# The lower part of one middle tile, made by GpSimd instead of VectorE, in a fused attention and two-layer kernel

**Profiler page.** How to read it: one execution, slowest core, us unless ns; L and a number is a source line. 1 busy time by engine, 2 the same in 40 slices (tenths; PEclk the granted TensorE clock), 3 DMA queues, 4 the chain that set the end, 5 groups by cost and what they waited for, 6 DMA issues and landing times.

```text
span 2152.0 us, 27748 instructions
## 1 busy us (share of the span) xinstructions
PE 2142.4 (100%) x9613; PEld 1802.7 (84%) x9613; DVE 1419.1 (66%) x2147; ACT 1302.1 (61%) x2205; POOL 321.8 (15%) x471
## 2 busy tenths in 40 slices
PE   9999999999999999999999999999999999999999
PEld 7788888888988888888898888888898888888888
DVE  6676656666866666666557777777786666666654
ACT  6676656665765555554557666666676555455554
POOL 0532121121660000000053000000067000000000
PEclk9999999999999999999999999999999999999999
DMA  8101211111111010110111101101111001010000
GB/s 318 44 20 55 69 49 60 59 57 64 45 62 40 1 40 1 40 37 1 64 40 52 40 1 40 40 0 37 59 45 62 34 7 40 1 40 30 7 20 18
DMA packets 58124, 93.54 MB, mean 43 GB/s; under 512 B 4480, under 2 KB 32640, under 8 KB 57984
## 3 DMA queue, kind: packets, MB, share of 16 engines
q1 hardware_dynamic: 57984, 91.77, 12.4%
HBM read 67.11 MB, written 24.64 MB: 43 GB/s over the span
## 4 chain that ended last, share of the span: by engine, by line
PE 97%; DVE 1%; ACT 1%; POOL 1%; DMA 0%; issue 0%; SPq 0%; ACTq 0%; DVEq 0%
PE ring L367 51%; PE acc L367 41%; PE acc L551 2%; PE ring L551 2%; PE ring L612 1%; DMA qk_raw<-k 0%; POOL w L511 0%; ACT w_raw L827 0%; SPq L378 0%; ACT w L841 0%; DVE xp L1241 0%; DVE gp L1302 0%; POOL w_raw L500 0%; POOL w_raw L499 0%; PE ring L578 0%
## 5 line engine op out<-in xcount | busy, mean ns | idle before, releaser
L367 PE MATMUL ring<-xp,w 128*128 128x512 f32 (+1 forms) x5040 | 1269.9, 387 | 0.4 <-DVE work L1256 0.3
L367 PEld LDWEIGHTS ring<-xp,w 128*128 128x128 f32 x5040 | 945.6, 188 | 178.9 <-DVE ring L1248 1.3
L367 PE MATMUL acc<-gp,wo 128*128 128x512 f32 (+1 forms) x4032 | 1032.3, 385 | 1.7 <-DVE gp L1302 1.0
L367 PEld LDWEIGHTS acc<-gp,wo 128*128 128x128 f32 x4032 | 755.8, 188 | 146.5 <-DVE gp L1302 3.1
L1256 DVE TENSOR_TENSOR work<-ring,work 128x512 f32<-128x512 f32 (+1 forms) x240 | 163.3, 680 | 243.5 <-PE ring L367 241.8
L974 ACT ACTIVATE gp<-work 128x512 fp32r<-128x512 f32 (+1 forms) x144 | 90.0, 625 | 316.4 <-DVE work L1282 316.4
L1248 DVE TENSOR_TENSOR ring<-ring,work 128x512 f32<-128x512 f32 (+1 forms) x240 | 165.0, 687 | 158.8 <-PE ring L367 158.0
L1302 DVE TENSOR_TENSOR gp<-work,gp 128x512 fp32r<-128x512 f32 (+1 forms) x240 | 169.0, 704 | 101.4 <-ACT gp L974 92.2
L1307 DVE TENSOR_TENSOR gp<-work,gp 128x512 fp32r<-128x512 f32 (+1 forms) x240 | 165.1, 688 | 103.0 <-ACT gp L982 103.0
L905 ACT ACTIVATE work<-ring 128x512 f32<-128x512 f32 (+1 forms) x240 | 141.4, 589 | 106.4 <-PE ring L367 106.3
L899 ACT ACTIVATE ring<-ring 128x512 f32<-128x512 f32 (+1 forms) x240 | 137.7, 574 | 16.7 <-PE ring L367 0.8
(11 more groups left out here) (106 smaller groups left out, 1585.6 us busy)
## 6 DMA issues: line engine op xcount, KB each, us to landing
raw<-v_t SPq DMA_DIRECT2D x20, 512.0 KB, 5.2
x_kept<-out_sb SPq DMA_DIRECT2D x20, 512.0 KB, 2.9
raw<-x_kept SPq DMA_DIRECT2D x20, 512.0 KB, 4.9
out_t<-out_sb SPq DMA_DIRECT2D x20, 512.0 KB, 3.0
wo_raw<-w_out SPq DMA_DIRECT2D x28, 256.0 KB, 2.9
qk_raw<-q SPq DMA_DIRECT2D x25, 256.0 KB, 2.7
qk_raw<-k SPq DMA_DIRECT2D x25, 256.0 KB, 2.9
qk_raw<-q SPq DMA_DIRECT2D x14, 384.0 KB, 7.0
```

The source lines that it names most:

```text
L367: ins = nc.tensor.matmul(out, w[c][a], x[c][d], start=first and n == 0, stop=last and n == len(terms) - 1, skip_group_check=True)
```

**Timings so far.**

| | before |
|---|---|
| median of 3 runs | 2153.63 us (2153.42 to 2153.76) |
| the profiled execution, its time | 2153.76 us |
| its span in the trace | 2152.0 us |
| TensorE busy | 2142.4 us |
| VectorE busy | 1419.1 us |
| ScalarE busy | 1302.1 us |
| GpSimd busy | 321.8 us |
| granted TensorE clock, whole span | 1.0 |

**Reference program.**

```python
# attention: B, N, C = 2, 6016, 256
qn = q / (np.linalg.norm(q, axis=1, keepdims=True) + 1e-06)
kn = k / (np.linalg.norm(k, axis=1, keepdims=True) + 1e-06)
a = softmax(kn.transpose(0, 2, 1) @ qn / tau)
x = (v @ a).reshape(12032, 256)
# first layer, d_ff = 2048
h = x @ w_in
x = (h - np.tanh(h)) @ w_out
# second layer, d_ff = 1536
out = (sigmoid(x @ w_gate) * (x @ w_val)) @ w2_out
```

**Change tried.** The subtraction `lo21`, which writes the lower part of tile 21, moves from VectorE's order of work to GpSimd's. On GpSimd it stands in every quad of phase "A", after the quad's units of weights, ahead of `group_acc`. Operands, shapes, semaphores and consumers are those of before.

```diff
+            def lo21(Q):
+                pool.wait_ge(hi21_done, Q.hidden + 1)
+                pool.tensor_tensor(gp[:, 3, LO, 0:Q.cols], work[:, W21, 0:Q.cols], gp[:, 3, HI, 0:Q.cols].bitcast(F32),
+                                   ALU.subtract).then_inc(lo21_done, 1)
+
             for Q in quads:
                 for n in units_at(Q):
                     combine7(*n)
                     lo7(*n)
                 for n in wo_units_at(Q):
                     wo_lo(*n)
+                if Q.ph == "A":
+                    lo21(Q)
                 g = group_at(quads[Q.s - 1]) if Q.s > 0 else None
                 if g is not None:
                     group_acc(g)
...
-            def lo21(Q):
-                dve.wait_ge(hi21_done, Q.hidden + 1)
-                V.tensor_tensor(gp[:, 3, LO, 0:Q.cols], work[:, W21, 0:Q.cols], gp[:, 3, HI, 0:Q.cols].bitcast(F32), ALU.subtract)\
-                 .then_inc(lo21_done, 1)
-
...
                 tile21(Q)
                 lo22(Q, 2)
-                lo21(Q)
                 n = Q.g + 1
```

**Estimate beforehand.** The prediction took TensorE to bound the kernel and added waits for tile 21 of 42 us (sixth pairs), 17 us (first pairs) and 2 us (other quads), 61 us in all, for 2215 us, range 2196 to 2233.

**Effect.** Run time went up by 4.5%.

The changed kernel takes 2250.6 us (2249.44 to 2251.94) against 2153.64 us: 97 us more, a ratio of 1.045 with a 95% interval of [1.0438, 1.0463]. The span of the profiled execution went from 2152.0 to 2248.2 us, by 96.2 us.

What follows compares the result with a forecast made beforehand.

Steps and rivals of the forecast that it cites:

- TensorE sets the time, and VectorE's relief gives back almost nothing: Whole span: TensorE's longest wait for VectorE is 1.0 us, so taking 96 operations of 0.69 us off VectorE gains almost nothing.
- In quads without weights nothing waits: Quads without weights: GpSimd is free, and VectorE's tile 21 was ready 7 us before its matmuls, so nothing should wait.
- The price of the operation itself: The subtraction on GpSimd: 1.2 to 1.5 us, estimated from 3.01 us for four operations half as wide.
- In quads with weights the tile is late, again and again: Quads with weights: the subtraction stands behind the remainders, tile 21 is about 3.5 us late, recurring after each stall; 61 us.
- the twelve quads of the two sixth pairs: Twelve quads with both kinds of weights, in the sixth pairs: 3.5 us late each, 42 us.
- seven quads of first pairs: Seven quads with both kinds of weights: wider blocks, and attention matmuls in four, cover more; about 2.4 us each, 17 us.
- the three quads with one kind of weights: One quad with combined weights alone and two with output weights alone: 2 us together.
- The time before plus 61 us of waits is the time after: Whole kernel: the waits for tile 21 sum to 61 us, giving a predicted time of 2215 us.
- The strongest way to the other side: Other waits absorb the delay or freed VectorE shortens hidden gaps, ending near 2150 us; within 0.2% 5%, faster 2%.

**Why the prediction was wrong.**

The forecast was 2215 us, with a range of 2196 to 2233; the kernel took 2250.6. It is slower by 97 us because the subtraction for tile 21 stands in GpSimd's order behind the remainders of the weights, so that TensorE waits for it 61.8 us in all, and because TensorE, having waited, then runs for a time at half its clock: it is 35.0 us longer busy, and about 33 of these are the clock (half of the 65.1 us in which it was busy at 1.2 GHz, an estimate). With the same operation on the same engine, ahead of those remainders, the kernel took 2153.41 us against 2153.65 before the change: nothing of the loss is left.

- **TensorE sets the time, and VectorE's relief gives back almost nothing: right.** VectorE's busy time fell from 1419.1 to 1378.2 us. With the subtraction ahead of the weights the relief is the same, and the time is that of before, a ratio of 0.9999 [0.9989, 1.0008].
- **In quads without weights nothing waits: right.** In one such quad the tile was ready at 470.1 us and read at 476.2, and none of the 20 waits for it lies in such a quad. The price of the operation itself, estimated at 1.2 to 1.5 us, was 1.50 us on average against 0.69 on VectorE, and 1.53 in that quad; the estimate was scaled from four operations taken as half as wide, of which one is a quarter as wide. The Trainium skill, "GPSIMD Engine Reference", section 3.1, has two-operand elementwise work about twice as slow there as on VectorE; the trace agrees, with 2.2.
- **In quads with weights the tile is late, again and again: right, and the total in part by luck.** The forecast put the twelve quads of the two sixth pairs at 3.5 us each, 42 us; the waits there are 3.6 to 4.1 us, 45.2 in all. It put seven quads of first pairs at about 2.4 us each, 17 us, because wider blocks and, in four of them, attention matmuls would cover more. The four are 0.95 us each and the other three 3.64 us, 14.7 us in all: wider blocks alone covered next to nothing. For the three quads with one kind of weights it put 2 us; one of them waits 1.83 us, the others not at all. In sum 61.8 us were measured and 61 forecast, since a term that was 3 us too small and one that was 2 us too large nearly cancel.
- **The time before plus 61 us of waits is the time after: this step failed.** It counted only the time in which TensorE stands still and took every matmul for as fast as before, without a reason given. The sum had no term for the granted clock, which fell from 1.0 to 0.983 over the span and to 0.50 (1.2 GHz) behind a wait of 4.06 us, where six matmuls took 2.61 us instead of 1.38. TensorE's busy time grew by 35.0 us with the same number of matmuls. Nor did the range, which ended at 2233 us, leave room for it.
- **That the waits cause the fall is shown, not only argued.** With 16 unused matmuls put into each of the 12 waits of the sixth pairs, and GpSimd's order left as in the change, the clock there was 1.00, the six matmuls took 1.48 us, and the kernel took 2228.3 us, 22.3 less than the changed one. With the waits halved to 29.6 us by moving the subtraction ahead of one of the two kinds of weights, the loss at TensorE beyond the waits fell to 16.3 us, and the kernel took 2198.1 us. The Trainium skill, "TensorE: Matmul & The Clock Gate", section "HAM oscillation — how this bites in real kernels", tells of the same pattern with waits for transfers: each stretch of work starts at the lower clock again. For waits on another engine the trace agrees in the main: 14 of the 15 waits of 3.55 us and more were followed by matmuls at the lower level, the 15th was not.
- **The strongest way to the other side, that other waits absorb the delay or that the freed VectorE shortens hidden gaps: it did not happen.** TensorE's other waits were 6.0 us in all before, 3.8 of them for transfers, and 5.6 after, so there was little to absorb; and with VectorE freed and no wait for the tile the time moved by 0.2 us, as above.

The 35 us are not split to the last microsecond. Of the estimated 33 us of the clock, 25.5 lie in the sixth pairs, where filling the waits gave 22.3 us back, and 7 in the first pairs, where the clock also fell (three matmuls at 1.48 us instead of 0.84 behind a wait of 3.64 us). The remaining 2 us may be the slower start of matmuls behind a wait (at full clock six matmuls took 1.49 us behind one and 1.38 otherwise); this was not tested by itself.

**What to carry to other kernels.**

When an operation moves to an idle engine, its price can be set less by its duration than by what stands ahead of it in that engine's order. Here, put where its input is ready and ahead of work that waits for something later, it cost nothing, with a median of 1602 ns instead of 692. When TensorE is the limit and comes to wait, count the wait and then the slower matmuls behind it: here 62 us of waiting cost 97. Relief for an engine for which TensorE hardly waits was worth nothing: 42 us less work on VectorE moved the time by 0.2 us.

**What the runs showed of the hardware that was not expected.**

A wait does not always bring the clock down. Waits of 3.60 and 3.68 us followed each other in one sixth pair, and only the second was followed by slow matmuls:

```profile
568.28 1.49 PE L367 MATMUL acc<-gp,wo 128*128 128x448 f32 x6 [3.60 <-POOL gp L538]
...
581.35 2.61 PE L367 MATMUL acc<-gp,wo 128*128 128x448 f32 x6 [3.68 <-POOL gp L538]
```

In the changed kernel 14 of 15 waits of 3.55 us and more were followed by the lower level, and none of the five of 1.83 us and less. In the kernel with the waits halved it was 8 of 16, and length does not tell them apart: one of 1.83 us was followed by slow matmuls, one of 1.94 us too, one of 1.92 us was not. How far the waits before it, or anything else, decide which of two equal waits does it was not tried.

> **Exercise prompt**: Check each line of the records for the word "packets", and show the lines that contain it.

> **Exercise answer**:
DMA packets 58124, 93.54 MB, mean 43 GB/s; under 512 B 4480, under 2 KB 32640, under 8 KB 57984
## 3 DMA queue, kind: packets, MB, share of 16 engines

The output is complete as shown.